Error: cannot implicitly convert expression "John" of type string to char*

Which is interesting because this works in C. If I use const char* instead, it will work. I suppose that this has to do with the fact that string is an alias for immutable(char[]) but still this has to mean that the actual type of a LITERAL string is of type string (aka immutable(char[])).

Another thing I can do is cast the literal to a char* but I'm wondering what's going on under the hood in this case. Is casting executed at compile time or at runtime? So am I going to have an extra runtime cost having to first construct a string and then ALSO cast it to a string literal?

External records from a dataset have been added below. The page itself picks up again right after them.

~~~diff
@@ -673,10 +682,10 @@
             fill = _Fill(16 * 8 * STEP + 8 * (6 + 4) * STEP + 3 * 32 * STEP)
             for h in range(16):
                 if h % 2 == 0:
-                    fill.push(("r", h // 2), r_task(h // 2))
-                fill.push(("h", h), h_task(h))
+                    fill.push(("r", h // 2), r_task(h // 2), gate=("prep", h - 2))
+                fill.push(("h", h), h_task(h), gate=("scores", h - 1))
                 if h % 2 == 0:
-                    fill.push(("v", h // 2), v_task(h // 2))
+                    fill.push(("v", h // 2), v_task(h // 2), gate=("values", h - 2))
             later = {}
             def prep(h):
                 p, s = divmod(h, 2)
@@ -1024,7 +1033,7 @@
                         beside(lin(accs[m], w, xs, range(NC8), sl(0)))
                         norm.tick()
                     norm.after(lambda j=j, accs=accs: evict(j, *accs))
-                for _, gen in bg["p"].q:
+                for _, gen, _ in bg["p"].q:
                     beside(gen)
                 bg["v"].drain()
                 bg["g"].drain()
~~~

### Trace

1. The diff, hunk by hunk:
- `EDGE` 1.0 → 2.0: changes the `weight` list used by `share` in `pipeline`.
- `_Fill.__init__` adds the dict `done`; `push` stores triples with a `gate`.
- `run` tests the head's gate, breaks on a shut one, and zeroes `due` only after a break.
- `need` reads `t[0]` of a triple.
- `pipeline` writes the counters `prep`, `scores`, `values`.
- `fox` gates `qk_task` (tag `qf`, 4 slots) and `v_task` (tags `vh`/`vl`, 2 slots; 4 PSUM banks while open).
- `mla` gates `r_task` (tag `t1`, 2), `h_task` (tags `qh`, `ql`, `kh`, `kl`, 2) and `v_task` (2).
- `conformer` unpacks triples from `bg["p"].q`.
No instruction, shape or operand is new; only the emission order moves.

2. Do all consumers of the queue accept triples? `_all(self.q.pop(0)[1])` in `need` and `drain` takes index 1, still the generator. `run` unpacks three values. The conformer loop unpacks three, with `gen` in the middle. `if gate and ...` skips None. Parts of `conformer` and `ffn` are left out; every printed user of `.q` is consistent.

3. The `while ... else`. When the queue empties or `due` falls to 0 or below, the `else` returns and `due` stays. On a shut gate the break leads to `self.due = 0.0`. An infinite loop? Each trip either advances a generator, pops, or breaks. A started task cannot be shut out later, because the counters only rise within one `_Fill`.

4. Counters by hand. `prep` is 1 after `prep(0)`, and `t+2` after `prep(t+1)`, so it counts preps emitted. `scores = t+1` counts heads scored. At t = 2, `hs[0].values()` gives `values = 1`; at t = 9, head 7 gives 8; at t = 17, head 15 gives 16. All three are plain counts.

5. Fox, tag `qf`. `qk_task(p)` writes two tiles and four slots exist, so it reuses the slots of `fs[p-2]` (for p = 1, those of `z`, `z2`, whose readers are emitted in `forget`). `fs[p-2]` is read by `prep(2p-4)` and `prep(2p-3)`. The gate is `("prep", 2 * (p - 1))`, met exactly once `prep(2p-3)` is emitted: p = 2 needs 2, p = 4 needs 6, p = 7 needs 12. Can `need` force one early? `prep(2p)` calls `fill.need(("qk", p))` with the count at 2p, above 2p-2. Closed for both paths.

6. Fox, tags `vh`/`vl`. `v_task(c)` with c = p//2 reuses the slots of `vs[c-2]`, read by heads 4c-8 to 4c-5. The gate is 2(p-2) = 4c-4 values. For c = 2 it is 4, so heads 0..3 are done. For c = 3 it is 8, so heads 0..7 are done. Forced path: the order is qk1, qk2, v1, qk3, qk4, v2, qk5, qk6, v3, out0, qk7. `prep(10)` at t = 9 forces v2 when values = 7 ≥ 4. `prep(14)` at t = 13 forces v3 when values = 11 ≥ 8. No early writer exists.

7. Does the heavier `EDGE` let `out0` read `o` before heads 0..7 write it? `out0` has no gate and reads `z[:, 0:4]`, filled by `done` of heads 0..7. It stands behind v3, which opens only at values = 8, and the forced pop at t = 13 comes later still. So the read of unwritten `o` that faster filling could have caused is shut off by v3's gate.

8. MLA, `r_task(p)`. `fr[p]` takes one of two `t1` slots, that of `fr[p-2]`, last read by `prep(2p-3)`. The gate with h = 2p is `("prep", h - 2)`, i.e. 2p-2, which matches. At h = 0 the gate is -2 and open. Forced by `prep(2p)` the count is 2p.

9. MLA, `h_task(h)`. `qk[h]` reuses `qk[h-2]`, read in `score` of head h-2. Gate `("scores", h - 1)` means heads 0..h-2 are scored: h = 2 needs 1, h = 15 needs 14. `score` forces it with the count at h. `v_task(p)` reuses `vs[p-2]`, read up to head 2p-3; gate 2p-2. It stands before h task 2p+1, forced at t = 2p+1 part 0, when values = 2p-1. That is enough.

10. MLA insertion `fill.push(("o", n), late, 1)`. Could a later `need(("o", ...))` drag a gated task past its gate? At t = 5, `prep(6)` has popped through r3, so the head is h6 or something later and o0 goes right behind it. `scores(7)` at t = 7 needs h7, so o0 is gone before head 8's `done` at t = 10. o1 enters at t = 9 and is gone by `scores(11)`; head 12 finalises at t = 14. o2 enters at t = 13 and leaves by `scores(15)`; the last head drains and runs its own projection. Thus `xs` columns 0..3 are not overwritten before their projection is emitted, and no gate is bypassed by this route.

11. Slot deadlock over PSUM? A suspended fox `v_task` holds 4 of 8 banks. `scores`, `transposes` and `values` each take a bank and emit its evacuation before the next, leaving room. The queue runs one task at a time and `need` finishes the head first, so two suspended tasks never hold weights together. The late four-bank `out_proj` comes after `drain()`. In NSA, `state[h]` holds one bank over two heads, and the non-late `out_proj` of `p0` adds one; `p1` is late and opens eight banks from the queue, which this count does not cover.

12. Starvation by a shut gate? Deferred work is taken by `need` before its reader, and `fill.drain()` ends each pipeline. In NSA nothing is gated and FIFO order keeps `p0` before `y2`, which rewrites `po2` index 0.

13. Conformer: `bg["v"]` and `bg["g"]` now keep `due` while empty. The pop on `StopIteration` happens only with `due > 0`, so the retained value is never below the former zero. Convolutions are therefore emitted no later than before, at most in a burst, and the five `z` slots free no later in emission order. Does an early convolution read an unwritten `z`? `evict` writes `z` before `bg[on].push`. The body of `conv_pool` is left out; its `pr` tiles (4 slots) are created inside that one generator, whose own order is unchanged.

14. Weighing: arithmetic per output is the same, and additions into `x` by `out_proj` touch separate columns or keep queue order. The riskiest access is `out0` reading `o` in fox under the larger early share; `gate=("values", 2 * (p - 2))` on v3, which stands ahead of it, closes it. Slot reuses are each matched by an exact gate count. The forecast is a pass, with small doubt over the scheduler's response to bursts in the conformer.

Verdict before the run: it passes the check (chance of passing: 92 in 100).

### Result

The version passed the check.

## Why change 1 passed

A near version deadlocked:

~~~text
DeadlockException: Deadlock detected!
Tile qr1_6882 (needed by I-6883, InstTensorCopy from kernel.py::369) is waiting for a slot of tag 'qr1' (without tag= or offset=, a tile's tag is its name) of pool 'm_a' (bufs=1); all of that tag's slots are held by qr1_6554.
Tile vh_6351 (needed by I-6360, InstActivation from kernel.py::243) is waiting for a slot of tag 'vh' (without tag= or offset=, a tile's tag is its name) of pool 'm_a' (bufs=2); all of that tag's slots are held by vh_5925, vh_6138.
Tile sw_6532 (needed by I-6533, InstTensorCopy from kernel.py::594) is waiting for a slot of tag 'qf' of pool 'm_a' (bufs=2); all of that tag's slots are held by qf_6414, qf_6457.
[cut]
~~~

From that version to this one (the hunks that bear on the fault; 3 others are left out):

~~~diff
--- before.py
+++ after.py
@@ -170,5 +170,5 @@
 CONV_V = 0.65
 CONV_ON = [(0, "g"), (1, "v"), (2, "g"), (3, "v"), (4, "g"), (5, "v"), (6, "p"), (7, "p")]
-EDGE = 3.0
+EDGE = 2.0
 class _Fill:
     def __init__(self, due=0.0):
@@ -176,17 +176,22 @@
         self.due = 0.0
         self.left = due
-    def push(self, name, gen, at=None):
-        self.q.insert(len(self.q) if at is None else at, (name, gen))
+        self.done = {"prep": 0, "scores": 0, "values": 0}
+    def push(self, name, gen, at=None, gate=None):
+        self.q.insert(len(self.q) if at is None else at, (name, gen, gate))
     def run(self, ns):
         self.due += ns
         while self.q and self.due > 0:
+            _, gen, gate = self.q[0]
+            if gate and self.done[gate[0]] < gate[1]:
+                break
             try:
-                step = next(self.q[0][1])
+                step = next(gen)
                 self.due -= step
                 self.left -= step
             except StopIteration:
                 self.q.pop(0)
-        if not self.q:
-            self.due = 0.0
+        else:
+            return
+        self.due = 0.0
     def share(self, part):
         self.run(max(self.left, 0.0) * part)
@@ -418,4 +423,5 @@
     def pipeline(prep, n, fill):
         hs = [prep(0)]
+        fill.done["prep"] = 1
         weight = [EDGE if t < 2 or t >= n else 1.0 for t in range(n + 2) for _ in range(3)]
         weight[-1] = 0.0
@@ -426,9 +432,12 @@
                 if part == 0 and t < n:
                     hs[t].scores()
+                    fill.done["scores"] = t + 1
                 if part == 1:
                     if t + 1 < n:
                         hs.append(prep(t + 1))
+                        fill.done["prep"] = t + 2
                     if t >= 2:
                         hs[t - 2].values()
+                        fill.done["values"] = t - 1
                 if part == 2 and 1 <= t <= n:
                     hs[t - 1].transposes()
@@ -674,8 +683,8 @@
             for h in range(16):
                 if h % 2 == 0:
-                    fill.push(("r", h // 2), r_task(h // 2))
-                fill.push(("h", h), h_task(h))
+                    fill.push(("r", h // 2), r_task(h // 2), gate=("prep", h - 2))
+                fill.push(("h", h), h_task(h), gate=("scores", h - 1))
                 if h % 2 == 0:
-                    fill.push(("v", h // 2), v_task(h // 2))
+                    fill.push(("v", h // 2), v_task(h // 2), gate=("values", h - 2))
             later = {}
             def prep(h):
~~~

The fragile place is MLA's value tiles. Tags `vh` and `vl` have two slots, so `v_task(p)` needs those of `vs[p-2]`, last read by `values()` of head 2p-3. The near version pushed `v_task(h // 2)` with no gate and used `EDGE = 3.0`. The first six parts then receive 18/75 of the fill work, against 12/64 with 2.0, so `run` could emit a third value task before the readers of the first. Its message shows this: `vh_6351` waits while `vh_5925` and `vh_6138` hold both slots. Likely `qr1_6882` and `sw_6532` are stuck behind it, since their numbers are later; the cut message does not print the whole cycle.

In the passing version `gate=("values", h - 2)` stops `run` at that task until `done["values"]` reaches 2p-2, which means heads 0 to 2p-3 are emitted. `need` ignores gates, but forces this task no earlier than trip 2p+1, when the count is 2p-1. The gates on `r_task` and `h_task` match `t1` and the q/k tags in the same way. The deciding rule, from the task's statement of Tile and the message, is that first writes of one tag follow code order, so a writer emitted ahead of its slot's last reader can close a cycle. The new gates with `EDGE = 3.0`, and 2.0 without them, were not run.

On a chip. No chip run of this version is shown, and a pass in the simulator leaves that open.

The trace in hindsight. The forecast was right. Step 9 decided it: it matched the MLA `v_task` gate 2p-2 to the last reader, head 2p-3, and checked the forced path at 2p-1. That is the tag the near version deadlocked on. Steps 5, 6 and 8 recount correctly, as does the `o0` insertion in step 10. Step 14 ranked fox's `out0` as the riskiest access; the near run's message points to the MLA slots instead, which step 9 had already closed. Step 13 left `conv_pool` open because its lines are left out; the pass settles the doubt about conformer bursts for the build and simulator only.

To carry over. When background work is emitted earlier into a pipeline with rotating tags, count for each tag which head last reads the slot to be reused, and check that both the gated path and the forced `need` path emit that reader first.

I hope all that makes sense and the someone can answer, lol

August 15, 2021

On Sunday, 15 August 2021 at 06:10:53 UTC, rempas wrote:

>

So when I'm doing something like the following: string name = "John";
Then what's the actual type of the literal "John"?

unittest {
    pragma(msg, typeof("John"));  // string
    pragma(msg, is(typeof("John") == immutable(char)[]));  // true
}
>

In the chapter Calling C functions in the "Interfacing with C" page, the following is said:

>

Strings are not 0 terminated in D. See "Data Type Compatibility" for more information about this. However, string literals in D are 0 terminated.

void zerort(string s) {
    assert(s.ptr[s.length] == '\0');
}

unittest {
    zerort("John"); // assertion success
    string s = "Jo";
    s ~= "hn";
    zerort(s); // assertion failure
}

If a function takes a string as a runtime parameter, it might not be NUL terminated. This might be more obvious with substrings:

unittest {
    string j = "John";
    string s = j[0..2];
    assert(s == "Jo");
    assert(s.ptr == j.ptr);
    assert(s.ptr[s.length] == 'h'); // it's h-terminated
}
>

Which is really interesting and makes me suppose that "John" is a string literal right?
However, when I'm writing something like the following: char *name = "John";,
then D will complain with the following message:

>

Error: cannot implicitly convert expression "John" of type string to char*

Which is interesting because this works in C.

Well, kinda:

void mutate(char *s) {
    s[0] = 'X';
}

int main() {
    char *s = "John";
    mutate(s); // segmentation fault
}

char* is just the wrong type, it suggests mutability where mutability ain't.

>

If I use const char* instead, it will work. I suppose that this has to do with the fact that string is an alias for immutable(char[]) but still this has to mean that the actual type of a LITERAL string is of type string (aka immutable(char[])).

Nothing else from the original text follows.